**ACTIVITY**
In the listing below, locate the line that contains "- DVE gains" and the line that contains "3. Could a gather". Restate word for word those two lines and every line between them, and nothing else.
▼
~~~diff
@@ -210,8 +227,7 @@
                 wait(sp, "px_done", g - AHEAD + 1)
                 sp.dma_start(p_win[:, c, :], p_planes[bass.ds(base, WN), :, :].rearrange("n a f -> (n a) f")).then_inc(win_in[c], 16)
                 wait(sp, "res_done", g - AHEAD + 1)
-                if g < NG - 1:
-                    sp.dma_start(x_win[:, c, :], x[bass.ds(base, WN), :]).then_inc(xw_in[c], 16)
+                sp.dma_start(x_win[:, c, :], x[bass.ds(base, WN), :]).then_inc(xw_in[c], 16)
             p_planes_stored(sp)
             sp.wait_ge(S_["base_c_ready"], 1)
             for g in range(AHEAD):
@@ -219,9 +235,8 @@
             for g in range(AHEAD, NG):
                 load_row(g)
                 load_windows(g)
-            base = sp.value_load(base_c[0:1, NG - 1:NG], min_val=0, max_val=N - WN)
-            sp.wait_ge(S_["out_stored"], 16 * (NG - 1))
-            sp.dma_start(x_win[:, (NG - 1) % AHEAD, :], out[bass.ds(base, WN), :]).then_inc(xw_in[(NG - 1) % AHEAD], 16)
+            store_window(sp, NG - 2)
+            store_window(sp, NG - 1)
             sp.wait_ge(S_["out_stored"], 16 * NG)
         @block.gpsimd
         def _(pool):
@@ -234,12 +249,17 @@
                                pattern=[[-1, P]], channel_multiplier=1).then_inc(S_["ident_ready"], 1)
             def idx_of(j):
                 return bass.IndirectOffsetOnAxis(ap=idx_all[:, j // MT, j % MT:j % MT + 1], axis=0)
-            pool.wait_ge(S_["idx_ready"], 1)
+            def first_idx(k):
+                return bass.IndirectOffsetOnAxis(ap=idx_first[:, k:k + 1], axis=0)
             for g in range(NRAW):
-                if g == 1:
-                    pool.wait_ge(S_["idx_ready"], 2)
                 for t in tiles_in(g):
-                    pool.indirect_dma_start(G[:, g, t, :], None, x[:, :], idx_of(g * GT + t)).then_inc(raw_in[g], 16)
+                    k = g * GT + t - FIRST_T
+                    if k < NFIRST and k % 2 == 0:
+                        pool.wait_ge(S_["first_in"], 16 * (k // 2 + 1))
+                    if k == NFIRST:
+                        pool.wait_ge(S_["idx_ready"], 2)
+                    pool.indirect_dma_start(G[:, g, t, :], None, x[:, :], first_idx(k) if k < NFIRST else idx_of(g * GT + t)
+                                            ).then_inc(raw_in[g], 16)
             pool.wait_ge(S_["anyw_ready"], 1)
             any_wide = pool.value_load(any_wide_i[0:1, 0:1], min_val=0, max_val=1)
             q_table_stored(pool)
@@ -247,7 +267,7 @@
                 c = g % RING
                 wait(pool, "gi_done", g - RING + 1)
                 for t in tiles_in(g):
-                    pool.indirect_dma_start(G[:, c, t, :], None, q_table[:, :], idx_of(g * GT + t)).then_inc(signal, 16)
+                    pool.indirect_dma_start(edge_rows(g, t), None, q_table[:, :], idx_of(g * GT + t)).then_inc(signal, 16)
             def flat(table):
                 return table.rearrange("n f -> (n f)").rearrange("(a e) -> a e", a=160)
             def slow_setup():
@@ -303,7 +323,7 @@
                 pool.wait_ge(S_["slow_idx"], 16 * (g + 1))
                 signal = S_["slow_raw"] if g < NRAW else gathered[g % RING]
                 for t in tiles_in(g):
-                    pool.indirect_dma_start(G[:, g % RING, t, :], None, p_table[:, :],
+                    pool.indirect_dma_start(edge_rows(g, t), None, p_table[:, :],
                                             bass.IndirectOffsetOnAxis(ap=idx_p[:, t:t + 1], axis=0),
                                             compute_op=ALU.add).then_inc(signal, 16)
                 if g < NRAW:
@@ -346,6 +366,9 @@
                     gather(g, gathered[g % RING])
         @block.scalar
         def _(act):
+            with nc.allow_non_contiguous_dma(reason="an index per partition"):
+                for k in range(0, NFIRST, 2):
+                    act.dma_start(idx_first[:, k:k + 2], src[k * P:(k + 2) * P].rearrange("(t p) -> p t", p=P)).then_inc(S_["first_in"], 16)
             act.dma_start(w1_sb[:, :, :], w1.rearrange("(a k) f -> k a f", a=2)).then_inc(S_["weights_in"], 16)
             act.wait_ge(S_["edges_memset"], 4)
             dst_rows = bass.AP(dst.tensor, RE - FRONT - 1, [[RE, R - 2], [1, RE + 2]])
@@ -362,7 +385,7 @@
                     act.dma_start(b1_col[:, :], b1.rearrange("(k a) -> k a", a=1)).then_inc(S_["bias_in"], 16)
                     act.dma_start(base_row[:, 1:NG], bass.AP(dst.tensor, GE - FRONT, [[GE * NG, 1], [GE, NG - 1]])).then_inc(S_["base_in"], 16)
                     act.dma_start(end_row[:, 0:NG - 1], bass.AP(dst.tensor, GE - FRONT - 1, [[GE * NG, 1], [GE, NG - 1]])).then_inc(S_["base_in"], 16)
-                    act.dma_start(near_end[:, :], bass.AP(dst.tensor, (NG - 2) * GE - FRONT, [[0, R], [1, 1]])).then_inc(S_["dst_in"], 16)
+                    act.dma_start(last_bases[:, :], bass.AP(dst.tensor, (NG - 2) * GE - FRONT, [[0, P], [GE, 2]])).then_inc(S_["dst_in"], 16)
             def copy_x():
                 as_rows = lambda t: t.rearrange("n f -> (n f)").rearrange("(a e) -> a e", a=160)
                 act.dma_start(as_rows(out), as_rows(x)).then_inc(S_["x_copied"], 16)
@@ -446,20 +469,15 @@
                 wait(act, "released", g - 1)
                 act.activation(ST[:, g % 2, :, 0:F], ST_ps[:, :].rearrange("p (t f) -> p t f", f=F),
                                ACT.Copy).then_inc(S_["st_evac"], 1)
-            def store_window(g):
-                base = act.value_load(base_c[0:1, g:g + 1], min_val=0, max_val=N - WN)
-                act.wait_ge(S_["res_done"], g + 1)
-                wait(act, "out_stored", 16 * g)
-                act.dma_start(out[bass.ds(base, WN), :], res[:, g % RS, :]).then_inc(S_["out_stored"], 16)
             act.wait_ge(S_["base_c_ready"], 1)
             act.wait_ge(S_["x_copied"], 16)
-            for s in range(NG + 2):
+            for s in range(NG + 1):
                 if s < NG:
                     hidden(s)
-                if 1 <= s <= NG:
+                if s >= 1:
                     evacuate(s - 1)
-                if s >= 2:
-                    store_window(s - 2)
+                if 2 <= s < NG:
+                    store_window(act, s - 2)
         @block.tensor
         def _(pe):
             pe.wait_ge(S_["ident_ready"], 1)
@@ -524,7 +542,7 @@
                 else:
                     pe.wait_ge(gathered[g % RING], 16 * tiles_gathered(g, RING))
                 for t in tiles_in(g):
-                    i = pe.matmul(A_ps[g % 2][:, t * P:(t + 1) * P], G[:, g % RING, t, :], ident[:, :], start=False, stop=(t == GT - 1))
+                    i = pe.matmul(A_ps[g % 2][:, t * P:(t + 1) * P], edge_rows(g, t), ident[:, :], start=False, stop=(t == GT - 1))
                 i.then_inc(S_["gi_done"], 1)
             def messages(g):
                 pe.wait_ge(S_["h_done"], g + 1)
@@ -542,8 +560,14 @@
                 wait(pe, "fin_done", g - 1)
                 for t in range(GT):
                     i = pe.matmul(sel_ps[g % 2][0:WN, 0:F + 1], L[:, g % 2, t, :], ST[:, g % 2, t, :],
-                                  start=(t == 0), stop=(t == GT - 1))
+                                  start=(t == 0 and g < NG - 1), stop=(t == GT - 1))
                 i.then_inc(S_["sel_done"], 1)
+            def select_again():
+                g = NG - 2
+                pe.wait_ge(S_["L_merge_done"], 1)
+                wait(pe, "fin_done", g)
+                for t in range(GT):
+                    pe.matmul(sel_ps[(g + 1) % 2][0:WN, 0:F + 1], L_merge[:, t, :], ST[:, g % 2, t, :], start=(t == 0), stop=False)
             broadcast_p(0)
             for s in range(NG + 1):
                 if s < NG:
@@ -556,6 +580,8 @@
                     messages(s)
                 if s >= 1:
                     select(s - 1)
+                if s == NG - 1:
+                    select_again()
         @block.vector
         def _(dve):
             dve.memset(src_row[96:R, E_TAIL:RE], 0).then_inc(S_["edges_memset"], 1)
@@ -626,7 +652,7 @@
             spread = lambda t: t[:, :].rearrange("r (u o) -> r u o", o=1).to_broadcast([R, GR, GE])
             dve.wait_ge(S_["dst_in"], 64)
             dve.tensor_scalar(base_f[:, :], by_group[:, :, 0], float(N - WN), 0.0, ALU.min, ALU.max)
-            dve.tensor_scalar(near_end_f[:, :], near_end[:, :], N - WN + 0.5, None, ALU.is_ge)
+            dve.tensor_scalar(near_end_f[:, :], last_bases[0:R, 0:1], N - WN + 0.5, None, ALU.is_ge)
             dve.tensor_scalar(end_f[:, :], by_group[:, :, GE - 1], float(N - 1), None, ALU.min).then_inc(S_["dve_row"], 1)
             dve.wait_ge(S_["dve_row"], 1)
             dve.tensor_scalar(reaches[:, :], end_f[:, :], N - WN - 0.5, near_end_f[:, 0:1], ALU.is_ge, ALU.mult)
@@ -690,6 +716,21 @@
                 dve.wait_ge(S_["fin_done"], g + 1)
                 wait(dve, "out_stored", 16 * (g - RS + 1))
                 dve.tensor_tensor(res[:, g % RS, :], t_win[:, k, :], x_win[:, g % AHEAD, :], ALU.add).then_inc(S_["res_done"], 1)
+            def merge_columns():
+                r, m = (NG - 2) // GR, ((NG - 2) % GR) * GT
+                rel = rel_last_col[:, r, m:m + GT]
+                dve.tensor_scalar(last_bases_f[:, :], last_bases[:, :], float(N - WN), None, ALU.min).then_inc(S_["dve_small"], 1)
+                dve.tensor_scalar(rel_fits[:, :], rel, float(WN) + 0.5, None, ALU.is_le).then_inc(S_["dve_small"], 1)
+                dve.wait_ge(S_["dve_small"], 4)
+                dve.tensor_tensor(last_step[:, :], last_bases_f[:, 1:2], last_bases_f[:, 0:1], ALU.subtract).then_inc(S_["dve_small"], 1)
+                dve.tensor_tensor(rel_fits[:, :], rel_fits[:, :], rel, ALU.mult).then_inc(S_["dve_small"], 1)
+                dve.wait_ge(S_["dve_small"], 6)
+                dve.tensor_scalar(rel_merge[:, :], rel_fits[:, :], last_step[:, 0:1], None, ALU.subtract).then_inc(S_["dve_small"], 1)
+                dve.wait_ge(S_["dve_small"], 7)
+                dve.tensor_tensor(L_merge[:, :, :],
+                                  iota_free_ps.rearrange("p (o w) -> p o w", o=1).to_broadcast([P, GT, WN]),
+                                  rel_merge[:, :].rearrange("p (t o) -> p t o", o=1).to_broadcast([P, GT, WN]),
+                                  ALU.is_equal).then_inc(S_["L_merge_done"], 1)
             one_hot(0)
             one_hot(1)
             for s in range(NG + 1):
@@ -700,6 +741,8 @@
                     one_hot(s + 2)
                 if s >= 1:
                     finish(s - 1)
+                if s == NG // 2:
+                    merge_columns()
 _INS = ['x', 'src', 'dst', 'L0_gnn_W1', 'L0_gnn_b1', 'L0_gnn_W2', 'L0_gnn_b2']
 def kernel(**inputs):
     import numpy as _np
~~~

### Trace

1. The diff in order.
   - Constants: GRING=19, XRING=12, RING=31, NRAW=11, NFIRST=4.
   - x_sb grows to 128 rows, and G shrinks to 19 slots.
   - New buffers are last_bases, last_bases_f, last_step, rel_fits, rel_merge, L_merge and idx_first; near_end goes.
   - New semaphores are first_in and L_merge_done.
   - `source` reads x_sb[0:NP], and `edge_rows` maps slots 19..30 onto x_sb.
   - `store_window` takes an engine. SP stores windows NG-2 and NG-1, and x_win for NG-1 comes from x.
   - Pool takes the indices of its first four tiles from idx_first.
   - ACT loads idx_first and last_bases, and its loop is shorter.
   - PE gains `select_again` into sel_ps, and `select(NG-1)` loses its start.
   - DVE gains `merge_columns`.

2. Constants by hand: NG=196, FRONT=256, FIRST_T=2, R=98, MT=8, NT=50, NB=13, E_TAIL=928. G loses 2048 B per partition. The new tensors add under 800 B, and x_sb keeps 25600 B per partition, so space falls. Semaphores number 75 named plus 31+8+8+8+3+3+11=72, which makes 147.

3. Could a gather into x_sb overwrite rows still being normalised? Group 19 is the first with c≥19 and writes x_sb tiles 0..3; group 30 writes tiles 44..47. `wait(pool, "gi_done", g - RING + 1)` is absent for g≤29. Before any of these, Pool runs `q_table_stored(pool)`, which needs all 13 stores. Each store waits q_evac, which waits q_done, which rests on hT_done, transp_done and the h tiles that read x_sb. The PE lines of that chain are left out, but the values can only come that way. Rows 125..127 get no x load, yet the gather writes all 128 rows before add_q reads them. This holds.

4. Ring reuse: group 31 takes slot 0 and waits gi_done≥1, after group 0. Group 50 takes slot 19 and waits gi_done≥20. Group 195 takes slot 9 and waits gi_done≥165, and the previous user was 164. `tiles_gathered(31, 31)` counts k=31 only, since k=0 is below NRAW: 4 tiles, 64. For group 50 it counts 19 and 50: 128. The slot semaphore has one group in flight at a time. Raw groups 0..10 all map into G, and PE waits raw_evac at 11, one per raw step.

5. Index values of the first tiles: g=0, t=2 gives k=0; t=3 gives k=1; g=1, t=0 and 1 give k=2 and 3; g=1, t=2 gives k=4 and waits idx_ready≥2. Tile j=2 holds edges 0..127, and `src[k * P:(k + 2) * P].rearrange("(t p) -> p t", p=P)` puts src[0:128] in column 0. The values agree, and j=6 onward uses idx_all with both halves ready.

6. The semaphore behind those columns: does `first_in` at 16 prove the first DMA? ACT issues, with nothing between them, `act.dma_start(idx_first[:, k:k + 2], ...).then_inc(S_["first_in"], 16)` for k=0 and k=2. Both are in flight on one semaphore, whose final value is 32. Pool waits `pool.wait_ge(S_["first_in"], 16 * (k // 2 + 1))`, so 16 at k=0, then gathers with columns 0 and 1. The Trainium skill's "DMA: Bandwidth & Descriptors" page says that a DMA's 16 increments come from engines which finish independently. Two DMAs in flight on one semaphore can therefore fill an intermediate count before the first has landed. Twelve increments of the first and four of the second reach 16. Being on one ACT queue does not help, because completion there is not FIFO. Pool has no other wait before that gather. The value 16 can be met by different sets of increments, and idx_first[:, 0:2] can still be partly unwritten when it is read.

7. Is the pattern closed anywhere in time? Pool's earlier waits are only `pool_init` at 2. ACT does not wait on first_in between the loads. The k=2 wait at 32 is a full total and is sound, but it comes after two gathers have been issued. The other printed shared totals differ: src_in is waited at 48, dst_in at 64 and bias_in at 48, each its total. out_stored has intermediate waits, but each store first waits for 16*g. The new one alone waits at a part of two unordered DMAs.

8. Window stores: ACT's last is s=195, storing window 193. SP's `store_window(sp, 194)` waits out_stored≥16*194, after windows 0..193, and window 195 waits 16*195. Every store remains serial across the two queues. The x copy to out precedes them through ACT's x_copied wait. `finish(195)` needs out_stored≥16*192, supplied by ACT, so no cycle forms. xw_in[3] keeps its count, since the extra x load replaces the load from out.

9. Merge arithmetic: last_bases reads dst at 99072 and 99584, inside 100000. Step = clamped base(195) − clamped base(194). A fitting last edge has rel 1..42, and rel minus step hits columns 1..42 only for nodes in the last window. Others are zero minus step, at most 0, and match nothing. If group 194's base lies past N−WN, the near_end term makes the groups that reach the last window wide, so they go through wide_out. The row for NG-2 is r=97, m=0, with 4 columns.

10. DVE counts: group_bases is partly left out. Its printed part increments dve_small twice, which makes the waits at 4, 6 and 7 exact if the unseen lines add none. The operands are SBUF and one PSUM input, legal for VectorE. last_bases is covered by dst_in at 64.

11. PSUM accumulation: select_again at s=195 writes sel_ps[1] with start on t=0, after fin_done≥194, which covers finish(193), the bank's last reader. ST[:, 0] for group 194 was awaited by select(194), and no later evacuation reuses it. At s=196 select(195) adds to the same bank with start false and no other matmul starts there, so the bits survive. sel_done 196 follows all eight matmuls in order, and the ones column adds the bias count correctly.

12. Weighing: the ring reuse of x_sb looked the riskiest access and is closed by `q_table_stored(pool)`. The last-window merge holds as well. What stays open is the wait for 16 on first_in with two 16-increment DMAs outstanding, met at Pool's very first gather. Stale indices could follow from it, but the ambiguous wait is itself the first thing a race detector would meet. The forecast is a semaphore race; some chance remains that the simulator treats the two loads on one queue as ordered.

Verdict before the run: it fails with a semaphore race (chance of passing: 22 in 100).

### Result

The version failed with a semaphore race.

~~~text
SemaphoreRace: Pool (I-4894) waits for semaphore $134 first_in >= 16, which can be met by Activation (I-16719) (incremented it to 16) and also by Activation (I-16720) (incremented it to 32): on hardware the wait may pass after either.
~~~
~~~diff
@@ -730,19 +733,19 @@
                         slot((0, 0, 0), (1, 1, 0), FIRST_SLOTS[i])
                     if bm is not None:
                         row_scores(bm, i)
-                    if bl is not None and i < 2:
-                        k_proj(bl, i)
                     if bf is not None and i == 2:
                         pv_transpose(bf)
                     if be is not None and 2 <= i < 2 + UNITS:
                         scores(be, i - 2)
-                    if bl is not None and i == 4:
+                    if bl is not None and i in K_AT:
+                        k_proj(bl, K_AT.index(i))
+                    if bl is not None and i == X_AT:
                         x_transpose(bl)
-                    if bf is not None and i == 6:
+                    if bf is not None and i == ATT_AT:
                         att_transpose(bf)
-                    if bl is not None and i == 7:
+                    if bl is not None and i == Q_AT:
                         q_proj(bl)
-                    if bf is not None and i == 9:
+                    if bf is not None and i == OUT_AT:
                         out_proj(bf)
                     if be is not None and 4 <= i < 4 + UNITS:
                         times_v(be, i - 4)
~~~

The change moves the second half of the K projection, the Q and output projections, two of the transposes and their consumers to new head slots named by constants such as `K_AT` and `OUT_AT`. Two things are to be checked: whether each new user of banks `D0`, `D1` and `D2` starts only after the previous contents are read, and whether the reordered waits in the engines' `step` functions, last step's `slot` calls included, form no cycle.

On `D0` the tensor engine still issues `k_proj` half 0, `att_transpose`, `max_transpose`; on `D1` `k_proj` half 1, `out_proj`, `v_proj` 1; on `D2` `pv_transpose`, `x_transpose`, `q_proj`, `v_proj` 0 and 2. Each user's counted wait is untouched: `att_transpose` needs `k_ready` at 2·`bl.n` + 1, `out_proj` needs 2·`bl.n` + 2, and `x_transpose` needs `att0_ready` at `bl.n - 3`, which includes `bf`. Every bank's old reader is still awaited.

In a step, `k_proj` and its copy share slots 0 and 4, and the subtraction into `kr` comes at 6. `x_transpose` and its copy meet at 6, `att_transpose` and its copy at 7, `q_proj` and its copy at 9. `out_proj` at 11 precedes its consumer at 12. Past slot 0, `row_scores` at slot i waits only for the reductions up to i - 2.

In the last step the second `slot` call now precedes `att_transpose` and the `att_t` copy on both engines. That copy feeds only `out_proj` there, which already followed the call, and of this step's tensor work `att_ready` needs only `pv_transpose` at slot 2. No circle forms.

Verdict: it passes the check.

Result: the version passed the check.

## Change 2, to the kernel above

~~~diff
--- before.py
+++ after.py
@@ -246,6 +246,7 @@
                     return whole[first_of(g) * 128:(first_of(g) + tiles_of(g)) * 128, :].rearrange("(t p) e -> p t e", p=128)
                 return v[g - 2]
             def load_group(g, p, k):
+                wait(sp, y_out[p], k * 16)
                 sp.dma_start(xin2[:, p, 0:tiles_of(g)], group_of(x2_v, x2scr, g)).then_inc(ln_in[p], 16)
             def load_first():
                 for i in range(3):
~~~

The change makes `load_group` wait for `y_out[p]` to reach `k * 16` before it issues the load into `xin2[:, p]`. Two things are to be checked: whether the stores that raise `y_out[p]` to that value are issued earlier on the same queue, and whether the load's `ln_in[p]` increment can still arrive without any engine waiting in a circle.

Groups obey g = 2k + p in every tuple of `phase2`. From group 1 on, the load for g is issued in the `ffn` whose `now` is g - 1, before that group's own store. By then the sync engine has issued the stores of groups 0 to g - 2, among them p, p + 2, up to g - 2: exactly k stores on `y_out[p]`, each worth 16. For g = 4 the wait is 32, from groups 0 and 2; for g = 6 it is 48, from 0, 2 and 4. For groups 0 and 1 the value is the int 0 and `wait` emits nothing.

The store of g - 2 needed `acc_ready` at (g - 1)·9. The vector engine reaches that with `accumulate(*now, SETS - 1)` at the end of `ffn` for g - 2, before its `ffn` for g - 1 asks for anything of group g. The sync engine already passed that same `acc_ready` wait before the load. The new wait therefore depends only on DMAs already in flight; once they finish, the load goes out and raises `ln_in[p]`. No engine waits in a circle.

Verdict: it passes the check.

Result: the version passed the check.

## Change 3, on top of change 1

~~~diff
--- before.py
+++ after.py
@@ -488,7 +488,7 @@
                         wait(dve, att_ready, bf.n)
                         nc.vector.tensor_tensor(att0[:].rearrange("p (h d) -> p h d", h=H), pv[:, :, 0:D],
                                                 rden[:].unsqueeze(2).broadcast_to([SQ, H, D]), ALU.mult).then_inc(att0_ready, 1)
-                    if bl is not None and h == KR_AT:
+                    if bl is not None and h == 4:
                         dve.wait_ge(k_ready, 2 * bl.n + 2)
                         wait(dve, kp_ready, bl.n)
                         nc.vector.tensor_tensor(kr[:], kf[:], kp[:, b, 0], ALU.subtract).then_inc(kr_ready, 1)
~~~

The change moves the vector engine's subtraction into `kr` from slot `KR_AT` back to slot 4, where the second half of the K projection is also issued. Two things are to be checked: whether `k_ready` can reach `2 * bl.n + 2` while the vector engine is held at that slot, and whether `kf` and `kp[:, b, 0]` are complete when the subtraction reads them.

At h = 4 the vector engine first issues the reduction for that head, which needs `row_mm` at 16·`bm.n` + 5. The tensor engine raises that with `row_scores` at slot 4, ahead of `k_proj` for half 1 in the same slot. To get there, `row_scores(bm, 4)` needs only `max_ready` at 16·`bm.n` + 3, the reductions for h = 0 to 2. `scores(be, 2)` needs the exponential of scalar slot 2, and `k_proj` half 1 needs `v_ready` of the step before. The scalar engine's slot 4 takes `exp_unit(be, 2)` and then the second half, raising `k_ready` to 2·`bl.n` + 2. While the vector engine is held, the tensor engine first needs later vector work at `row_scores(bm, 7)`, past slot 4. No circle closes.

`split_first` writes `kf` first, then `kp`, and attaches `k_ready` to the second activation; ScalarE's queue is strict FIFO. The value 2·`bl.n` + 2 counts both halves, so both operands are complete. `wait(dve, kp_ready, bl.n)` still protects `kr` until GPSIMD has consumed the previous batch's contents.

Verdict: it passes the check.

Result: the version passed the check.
▲
**YOUR SOLUTION**
   - DVE gains `merge_columns`.

2. Constants by hand: NG=196, FRONT=256, FIRST_T=2, R=98, MT=8, NT=50, NB=13, E_TAIL=928. G loses 2048 B per partition. The new tensors add under 800 B, and x_sb keeps 25600 B per partition, so space falls. Semaphores number 75 named plus 31+8+8+8+3+3+11=72, which makes 147.

3. Could a gather into x_sb overwrite rows still being normalised? Group 19 is the first with c≥19 and writes x_sb tiles 0..3; group 30 writes tiles 44..47. `wait(pool, "gi_done", g - RING + 1)` is absent for g≤29. Before any of these, Pool runs `q_table_stored(pool)`, which needs all 13 stores. Each store waits q_evac, which waits q_done, which rests on hT_done, transp_done and the h tiles that read x_sb. The PE lines of that chain are left out, but the values can only come that way. Rows 125..127 get no x load, yet the gather writes all 128 rows before add_q reads them. This holds.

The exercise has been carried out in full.